Muito dinheiro público subsidiou grupos brasileiros e multinacionais – principalmente, dos EUA, Inglaterra, França, Canadá e Alemanha. É o que observam a historiadora Martina Sphor (da Fundação Getúlio Vargas – Rio) e a doutoranda em História, na Universidade Federal Fluminense (UFF), Rejane Hoeveler.
“A presença, na década de 1960, dos maiores nomes do empresariado norte-americano – tais como David Rockefeller (Chase Manhatan Bank e Standard Oil Company) e Peter Grace (W.R. Grace) - em importantes cargos do governo norte-americano, ocupando postos-chave na política de desenvolvimento da Aliança para o Progresso na América Latina e a existência da operação de combate político-ideológico cunhada pelo IPES e financiada por grupos econômicos norte-americanos, é ponto de destaque desta conexão internacional”. “Sabe-se também que, a partir do governo do general Médici, houve ligações da ditadura brasileira com a Comissão Trilateral, que, conectada a outras entidades transnacionais do gênero na América Latina, funcionou como um laboratório de políticas estruturantes de democracias restritas”, ressalta Rejane.
Internamente, enquanto isso, a máquina de liberar dinheiro público funcionava a todo vapor no então Banco Nacional de Desenvolvimento Econômico (hoje BNDES).
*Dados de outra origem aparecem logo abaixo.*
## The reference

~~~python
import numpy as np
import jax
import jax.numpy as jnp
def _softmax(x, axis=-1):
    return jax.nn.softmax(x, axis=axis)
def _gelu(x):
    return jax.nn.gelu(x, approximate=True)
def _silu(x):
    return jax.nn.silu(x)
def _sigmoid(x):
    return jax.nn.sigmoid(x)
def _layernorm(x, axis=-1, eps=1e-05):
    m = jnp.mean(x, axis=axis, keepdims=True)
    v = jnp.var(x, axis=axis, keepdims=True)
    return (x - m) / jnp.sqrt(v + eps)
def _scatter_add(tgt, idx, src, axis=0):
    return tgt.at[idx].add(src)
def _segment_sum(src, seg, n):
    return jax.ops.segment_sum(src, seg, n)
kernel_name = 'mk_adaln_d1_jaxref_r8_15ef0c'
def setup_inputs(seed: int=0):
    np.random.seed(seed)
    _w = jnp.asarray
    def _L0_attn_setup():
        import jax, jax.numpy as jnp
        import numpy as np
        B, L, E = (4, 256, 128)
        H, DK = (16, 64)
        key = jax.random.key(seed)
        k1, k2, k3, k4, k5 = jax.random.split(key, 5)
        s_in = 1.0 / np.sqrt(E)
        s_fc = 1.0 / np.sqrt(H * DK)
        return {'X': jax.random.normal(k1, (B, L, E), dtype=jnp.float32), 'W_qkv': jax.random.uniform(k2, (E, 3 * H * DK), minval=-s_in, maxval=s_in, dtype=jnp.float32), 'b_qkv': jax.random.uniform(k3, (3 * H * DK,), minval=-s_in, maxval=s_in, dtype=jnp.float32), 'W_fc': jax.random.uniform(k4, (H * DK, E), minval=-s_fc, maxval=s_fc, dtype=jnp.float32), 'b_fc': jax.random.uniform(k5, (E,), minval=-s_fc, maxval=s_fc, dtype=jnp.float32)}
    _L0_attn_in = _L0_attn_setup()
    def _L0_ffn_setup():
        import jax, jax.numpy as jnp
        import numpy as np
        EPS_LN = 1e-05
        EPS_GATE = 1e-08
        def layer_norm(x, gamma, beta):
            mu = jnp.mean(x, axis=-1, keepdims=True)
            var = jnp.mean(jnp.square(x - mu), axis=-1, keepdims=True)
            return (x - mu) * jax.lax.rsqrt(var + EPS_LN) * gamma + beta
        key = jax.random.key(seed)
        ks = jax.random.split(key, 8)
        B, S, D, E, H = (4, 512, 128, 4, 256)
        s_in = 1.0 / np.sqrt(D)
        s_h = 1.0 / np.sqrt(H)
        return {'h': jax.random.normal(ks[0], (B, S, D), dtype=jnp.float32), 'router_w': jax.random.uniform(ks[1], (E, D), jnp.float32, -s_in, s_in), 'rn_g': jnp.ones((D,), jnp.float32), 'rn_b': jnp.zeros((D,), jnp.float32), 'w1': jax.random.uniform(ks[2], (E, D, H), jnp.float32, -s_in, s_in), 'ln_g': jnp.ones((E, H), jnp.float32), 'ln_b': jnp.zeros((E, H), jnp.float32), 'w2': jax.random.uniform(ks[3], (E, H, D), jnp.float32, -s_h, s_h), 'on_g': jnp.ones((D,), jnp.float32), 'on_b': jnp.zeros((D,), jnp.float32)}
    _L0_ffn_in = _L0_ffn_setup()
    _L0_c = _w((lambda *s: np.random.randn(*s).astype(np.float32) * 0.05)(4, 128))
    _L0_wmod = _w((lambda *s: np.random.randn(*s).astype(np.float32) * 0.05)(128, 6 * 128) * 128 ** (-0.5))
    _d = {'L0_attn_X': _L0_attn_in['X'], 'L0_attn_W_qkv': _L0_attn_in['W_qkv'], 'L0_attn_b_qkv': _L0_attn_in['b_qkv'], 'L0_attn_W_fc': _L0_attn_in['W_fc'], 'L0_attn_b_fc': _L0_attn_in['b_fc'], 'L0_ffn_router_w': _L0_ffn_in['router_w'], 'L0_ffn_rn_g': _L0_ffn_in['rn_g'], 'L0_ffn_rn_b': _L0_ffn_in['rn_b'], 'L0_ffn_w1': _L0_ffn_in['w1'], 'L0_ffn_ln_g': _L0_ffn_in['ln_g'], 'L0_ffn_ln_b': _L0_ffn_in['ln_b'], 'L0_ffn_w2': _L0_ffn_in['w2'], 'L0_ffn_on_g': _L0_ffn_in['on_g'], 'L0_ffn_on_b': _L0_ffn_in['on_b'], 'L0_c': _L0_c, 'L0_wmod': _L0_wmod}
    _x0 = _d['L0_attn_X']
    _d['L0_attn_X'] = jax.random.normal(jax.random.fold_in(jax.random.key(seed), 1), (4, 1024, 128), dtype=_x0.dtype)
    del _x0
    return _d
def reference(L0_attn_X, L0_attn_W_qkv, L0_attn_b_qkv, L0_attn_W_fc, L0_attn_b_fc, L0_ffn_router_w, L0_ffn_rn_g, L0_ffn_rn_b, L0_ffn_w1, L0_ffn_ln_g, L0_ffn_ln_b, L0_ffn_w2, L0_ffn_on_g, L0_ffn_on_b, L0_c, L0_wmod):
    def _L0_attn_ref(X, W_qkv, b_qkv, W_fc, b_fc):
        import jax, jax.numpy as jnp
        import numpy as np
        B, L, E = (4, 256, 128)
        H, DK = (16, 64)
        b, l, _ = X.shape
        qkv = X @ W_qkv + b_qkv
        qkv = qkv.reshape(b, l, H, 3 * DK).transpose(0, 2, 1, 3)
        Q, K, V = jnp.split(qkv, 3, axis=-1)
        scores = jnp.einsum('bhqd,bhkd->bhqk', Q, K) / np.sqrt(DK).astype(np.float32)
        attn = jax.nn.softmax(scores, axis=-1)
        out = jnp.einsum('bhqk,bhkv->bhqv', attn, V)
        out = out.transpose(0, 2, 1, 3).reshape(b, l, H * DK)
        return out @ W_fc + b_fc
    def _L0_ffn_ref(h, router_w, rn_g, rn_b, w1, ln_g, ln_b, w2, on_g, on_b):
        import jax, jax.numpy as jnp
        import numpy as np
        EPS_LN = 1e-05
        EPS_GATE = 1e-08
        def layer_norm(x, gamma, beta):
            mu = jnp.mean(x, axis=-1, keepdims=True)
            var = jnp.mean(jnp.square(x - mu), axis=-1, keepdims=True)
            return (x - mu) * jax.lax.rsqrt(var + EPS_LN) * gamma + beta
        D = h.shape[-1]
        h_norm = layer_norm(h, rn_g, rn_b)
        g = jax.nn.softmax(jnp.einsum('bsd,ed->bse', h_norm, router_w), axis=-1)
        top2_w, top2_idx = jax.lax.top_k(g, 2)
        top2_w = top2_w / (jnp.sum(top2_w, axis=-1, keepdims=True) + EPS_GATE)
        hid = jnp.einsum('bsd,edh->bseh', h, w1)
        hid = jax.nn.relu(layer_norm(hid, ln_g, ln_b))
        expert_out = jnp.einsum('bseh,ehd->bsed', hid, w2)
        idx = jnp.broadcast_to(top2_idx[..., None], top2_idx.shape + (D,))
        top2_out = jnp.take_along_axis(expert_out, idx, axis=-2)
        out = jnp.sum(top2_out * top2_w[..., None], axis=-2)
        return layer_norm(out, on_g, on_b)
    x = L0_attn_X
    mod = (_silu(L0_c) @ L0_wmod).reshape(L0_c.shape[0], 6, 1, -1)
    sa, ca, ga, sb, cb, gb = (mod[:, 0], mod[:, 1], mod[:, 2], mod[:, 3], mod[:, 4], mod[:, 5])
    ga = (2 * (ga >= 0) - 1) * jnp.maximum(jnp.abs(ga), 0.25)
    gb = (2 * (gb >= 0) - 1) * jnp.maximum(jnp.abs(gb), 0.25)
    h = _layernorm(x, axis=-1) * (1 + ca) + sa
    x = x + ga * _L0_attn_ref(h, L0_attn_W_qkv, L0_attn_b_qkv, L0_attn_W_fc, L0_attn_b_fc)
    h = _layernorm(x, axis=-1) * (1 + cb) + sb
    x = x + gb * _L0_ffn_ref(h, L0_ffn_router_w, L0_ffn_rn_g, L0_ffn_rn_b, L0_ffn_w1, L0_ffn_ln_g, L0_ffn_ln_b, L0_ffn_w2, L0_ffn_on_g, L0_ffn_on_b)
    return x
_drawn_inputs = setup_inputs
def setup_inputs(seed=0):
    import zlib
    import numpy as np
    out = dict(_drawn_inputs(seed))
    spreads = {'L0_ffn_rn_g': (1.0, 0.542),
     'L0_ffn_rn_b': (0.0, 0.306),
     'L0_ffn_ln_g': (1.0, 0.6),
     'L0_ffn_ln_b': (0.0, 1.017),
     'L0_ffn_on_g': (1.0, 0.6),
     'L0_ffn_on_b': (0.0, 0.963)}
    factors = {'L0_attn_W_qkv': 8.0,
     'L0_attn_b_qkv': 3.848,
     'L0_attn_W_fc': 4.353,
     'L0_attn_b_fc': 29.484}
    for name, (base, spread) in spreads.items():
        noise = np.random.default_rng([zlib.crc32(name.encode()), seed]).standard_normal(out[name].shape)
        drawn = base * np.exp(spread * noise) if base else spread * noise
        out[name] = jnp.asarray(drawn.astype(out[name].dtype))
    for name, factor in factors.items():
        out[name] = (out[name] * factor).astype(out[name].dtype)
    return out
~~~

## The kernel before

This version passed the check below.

Principalmente no pós-golpe, por sugestão da Comissão Mista Brasil-Estados Unidos, o banco financiou a implantação dos setores de energia e transporte, áreas operadas por multinacionais.
A indústria foi outro setor que expressou a conspiração empresarial-militar dos anos anteriores ao golpe. Como lembra Renato Lemos, professor de história da UFRJ, a Fiesp criou já em 31 de março de 64 o Grupo Permanente de Mobilização Industrial (GPMI), para fornecer armas e equipamentos militares aos golpistas de São Paulo e montar a Oban. Seus projetos, entretanto, talvez fossem além e pretendessem se conectar “com o complexo industrial-militar dos EUA durante, pelo menos, a participação estadunidense na Guerra do Vietnã (1965-1973)”, além de formar um eixo empresarial-militar de suporte ao regime ditatorial no Brasil. Já as empreiteiras floresceram. “O período ditatorial foi central para o impulso ao setor, que foi extremamente beneficiado pelas políticas públicas”, alerta o professor da Universidade Federal Rural do Rio de Janeiro, Pedro Campos.
Se há alguma valia nestes “aniversários” redondos de eventos como os de 64, está o interesse jornalístico (e, em alguma medida, também o de governos) em chamar a atenção para fatos históricos. Então, talvez, a oportunidade de 2014 é exatamente essa: finalmente dizer em alto e bom tom que aquele golpe não foi uma atitude isolada da elite militar. Conectou-se internacionalmente em alianças que continuam forte e atuais.